• TASK TO CARRY OUT:
Your task is to copy every line below that contains the word "operands".

[Data entries]
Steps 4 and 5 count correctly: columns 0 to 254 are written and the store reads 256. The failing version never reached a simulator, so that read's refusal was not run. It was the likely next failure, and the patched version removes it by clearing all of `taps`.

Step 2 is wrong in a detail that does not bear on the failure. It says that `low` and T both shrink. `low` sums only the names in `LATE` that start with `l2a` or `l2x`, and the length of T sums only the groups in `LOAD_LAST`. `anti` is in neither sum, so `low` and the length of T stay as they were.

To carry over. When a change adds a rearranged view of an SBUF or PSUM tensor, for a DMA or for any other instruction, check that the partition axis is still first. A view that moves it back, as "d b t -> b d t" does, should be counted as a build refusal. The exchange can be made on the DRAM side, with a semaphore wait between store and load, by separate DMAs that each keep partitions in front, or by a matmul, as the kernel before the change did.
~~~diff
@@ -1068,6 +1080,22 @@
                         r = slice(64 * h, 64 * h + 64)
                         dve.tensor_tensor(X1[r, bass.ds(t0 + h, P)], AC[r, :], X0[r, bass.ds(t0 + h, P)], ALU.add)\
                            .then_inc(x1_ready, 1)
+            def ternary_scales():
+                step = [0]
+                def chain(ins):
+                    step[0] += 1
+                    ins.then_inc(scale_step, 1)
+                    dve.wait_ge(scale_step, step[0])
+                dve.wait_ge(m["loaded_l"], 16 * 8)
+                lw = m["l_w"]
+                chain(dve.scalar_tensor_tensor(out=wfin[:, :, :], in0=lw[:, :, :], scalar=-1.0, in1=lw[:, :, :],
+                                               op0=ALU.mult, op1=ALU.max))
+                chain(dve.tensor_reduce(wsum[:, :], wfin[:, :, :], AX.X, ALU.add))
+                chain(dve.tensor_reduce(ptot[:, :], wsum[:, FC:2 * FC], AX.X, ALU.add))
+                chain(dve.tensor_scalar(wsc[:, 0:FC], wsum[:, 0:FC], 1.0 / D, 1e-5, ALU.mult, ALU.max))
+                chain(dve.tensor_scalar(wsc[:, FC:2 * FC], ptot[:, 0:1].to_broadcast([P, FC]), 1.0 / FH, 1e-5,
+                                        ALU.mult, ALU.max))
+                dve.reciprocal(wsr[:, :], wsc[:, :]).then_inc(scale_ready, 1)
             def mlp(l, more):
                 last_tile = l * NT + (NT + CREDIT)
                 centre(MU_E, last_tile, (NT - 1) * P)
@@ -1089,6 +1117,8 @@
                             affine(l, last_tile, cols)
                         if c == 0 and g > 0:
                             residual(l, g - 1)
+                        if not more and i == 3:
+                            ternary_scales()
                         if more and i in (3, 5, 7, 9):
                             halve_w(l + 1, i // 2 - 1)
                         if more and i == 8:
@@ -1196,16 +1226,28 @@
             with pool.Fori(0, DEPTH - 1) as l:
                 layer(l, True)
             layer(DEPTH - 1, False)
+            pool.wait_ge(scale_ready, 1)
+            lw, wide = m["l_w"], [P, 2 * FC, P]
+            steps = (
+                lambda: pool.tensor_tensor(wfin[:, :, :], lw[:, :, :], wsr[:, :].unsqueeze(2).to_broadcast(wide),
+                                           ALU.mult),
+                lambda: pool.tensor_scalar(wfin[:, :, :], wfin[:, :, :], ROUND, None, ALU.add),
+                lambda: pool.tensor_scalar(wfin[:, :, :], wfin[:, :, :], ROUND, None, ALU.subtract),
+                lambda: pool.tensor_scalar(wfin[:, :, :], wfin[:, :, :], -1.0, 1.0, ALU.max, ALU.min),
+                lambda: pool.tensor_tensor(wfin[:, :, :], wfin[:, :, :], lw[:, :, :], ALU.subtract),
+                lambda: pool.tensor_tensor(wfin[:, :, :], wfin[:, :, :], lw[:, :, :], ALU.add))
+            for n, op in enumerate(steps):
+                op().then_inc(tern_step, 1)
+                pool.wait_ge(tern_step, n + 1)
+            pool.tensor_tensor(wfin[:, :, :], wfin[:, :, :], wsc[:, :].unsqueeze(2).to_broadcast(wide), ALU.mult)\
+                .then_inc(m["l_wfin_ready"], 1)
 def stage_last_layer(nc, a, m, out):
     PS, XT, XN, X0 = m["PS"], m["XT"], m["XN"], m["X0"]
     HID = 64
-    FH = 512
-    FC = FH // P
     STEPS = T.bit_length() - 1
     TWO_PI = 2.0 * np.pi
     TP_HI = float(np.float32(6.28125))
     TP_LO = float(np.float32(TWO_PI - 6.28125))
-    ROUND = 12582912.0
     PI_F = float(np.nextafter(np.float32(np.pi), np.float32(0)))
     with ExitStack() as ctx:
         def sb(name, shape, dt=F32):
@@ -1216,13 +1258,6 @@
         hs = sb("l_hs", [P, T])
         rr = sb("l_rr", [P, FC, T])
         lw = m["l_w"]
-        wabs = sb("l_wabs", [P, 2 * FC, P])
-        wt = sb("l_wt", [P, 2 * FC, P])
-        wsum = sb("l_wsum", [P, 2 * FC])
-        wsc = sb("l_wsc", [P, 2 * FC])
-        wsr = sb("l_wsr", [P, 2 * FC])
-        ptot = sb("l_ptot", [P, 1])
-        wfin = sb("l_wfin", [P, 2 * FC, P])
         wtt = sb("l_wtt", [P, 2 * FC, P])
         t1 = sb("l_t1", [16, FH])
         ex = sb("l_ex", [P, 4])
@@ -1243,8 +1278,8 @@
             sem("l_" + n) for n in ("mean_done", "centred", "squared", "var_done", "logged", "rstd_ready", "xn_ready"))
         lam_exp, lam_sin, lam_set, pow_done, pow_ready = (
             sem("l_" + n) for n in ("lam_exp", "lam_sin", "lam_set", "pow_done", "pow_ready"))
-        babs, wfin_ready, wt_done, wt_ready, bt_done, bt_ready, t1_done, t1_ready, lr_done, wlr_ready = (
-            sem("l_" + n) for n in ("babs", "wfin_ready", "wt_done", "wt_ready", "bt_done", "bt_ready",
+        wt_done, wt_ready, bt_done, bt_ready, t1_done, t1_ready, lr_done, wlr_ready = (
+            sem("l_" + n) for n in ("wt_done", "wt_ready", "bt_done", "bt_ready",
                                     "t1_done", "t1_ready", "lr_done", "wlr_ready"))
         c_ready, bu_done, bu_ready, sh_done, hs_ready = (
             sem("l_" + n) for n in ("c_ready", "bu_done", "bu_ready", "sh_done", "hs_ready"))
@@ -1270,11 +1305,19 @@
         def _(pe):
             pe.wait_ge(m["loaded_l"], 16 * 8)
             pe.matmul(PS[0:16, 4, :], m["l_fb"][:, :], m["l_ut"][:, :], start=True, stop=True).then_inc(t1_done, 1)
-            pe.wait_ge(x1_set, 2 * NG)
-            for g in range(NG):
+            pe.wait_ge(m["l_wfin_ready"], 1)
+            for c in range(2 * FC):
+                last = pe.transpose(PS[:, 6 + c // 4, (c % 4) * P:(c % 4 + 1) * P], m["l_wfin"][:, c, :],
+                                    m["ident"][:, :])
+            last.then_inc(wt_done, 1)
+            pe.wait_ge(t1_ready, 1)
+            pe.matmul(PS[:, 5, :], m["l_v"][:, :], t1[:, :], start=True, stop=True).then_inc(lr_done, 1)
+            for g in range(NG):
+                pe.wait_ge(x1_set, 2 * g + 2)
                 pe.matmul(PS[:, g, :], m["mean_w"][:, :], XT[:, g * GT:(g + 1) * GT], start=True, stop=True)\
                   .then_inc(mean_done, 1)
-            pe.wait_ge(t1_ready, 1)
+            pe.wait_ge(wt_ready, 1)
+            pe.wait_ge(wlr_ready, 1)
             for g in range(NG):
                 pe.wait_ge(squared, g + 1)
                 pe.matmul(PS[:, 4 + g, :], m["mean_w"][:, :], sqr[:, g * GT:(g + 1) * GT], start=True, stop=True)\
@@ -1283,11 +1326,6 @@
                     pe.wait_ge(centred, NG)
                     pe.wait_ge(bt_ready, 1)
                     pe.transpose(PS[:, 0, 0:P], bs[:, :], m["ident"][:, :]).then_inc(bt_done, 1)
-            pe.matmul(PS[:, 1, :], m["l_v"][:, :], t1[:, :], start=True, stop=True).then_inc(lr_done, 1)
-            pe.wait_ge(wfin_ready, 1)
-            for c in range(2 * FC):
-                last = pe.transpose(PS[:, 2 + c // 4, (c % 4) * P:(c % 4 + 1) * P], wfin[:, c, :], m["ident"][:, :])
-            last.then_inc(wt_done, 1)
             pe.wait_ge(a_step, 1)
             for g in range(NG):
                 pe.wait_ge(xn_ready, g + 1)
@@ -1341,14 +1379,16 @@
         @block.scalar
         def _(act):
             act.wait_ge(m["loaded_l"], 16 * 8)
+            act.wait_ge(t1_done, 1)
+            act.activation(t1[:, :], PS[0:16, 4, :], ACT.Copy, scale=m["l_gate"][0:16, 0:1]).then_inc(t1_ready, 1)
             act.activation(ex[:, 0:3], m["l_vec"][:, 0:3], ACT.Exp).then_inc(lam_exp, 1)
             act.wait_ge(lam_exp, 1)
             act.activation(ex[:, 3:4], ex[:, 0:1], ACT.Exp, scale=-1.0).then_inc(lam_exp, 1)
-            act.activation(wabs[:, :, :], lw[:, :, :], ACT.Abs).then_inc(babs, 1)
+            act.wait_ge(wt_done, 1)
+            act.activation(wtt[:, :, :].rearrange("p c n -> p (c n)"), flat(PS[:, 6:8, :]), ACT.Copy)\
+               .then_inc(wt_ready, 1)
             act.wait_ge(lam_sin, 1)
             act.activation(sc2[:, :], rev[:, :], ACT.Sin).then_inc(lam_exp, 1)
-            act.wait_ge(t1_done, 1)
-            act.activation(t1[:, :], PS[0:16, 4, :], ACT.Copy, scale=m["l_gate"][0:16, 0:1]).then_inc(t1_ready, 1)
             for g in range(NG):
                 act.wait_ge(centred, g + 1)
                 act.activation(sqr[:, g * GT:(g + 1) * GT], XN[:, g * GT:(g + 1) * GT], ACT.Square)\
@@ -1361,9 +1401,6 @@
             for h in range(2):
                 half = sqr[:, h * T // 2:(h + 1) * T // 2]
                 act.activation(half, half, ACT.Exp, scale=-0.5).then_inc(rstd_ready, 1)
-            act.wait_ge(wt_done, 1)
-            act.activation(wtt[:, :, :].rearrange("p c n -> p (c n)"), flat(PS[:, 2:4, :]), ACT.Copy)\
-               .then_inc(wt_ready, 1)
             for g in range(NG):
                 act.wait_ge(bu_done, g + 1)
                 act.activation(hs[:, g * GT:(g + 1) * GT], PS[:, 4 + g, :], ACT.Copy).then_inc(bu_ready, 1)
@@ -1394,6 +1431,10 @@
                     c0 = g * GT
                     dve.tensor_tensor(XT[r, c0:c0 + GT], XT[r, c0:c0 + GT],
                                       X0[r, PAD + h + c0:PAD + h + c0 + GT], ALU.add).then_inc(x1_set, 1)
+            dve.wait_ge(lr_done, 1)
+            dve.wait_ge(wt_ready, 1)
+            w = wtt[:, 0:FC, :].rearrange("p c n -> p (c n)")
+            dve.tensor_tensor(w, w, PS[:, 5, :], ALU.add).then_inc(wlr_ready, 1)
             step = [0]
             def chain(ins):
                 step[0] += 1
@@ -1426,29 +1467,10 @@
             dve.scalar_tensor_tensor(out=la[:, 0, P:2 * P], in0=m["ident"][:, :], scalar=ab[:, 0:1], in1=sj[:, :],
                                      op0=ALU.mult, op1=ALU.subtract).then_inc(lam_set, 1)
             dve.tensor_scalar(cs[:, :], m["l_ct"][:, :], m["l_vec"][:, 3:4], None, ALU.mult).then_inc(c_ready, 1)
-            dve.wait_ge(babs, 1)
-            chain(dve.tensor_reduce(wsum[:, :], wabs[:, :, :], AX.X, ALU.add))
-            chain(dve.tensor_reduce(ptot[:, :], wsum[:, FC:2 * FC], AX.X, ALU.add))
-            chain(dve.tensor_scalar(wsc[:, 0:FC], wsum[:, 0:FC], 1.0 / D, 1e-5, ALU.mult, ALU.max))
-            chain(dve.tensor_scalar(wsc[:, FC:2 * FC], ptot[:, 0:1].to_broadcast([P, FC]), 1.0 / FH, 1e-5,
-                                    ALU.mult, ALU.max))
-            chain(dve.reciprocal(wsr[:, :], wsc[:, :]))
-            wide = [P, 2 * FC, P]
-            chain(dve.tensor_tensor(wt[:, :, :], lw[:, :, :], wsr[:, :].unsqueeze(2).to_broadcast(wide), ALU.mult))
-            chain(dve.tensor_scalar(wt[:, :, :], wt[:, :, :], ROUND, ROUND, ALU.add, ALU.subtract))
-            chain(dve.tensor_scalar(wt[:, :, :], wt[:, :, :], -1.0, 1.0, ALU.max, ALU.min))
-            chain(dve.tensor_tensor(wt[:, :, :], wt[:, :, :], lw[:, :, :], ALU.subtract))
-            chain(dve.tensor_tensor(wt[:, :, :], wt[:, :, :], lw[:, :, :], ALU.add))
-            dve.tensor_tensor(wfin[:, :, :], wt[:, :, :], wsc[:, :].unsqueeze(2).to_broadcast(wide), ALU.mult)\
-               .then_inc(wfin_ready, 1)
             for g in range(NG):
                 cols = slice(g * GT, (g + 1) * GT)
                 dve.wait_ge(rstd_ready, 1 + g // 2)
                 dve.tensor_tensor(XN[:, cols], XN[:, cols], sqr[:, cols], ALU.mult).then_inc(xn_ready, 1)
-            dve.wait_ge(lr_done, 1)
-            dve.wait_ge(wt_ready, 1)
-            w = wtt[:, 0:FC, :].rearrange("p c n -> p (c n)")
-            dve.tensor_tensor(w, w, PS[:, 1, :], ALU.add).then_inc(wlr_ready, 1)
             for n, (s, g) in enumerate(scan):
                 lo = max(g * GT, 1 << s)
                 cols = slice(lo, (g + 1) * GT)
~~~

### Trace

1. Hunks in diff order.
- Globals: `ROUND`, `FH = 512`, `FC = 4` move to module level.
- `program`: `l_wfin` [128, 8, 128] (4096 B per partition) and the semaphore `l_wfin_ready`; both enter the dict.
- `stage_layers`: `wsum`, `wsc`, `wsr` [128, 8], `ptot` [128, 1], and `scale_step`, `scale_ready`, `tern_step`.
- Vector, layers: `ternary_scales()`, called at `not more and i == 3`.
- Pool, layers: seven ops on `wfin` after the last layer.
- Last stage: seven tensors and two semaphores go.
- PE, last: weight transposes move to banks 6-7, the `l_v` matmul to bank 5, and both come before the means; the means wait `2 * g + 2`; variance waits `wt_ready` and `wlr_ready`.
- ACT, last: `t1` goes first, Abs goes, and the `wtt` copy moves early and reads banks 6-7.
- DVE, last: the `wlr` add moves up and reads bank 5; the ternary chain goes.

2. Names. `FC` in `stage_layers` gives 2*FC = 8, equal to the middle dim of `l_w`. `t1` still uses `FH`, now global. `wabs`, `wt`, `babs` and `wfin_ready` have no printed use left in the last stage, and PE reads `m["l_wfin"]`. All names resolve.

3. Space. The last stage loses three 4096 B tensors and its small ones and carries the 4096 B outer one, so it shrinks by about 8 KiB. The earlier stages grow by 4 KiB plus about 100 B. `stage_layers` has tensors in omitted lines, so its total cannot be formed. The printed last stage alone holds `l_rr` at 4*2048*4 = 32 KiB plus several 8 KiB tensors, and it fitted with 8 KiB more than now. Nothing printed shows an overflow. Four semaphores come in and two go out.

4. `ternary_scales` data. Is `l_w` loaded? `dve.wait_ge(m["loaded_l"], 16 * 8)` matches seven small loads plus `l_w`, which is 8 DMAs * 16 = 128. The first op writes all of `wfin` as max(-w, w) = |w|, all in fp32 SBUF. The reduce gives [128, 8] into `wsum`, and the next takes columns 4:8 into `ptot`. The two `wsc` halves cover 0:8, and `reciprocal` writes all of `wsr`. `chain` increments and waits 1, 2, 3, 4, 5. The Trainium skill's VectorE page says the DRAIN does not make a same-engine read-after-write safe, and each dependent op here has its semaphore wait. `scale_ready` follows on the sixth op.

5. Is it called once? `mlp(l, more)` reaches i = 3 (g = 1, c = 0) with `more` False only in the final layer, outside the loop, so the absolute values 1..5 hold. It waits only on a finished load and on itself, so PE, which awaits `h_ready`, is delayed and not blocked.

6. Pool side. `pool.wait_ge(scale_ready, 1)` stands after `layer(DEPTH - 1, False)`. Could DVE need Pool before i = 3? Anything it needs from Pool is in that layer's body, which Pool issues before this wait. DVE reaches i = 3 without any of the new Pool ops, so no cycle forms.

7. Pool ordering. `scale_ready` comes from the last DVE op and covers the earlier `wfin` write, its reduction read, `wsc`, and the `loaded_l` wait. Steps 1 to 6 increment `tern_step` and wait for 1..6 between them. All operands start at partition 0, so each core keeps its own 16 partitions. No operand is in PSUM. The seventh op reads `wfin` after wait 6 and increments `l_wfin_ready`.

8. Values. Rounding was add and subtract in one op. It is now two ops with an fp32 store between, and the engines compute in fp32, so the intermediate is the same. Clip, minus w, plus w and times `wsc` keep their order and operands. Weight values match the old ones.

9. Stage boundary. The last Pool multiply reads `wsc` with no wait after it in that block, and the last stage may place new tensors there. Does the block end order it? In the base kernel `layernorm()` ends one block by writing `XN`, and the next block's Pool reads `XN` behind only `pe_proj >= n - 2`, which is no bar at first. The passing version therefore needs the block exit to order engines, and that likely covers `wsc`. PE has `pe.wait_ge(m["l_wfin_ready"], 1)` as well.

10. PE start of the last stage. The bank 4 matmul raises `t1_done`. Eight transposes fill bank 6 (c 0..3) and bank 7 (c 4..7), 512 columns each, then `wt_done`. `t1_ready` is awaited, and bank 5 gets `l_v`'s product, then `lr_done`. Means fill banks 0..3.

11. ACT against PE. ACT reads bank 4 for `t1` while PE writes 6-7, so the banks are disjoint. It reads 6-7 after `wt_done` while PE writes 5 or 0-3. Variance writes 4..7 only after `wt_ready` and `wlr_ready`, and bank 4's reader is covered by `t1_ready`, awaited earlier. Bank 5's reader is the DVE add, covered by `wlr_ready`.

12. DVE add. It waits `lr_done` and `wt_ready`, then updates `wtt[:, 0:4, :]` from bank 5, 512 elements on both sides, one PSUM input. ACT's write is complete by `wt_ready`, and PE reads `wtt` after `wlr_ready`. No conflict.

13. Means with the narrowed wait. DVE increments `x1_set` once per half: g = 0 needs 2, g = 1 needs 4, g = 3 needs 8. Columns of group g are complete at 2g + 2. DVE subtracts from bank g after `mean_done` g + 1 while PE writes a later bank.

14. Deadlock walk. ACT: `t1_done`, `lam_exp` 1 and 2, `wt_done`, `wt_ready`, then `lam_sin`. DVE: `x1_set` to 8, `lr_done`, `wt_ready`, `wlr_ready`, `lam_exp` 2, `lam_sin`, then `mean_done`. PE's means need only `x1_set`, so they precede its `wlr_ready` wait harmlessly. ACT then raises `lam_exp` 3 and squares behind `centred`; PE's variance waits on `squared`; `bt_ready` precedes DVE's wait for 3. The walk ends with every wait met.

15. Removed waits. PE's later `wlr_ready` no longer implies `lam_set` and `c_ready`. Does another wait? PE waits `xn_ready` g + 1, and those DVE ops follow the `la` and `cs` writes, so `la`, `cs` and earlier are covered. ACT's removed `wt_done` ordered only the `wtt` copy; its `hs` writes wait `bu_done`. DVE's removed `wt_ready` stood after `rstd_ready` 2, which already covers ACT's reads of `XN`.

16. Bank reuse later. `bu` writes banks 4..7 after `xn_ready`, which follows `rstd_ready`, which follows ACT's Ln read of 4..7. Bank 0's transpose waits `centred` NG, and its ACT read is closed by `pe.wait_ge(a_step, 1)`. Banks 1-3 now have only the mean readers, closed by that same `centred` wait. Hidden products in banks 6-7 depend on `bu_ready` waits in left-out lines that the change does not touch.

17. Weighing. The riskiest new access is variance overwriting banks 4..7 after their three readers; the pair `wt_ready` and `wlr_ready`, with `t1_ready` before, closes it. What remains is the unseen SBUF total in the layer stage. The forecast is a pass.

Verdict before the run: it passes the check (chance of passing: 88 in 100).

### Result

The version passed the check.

• PROBLEM SOLUTION:
7. Pool ordering. `scale_ready` comes from the last DVE op and covers the earlier `wfin` write, its reduction read, `wsc`, and the `loaded_l` wait. Steps 1 to 6 increment `tern_step` and wait for 1..6 between them. All operands start at partition 0, so each core keeps its own 16 partitions. No operand is in PSUM. The seventh op reads `wfin` after wait 6 and increments `l_wfin_ready`.
8. Values. Rounding was add and subtract in one op. It is now two ops with an fp32 store between, and the engines compute in fp32, so the intermediate is the same. Clip, minus w, plus w and times `wsc` keep their order and operands. Weight values match the old ones.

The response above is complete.